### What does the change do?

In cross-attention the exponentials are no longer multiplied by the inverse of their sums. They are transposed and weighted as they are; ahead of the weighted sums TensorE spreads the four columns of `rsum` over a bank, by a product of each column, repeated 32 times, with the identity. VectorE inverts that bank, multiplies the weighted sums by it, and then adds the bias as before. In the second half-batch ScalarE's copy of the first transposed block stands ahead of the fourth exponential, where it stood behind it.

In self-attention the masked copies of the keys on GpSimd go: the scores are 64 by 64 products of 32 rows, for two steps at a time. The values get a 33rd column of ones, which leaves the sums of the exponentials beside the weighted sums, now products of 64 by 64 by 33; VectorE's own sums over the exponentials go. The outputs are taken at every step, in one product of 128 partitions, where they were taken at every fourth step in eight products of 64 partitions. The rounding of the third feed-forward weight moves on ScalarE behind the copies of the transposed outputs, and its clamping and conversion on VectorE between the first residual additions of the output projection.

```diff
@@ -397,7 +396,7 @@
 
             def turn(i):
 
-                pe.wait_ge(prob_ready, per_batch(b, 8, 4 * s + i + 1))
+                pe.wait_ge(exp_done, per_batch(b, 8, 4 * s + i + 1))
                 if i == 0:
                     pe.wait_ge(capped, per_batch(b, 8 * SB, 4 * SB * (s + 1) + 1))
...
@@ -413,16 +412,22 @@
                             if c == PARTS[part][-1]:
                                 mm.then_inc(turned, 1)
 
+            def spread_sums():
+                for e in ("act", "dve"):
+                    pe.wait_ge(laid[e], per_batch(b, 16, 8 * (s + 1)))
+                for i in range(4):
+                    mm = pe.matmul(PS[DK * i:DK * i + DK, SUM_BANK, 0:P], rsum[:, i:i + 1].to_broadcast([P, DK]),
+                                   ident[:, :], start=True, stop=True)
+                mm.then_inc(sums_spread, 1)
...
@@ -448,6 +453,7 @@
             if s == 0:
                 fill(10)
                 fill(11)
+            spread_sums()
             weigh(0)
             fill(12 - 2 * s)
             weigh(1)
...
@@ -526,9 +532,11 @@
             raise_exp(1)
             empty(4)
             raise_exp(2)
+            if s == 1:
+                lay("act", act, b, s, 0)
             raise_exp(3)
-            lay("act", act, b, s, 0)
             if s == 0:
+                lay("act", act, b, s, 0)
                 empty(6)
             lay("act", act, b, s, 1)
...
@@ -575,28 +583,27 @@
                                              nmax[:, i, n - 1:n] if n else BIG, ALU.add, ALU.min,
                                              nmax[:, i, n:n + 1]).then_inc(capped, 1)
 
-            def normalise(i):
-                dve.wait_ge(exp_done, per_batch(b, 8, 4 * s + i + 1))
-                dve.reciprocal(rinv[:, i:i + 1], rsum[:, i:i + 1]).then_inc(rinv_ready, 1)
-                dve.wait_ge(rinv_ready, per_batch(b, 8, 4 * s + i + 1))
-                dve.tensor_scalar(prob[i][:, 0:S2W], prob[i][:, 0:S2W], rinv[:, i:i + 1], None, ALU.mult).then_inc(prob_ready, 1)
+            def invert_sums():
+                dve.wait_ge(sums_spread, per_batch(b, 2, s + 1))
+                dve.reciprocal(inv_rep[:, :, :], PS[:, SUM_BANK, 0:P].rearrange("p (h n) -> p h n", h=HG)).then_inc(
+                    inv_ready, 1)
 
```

## Work to be completed
Among the lines of the listing, count those holding the string "rsum" and reply with the count only.

## Answer space
3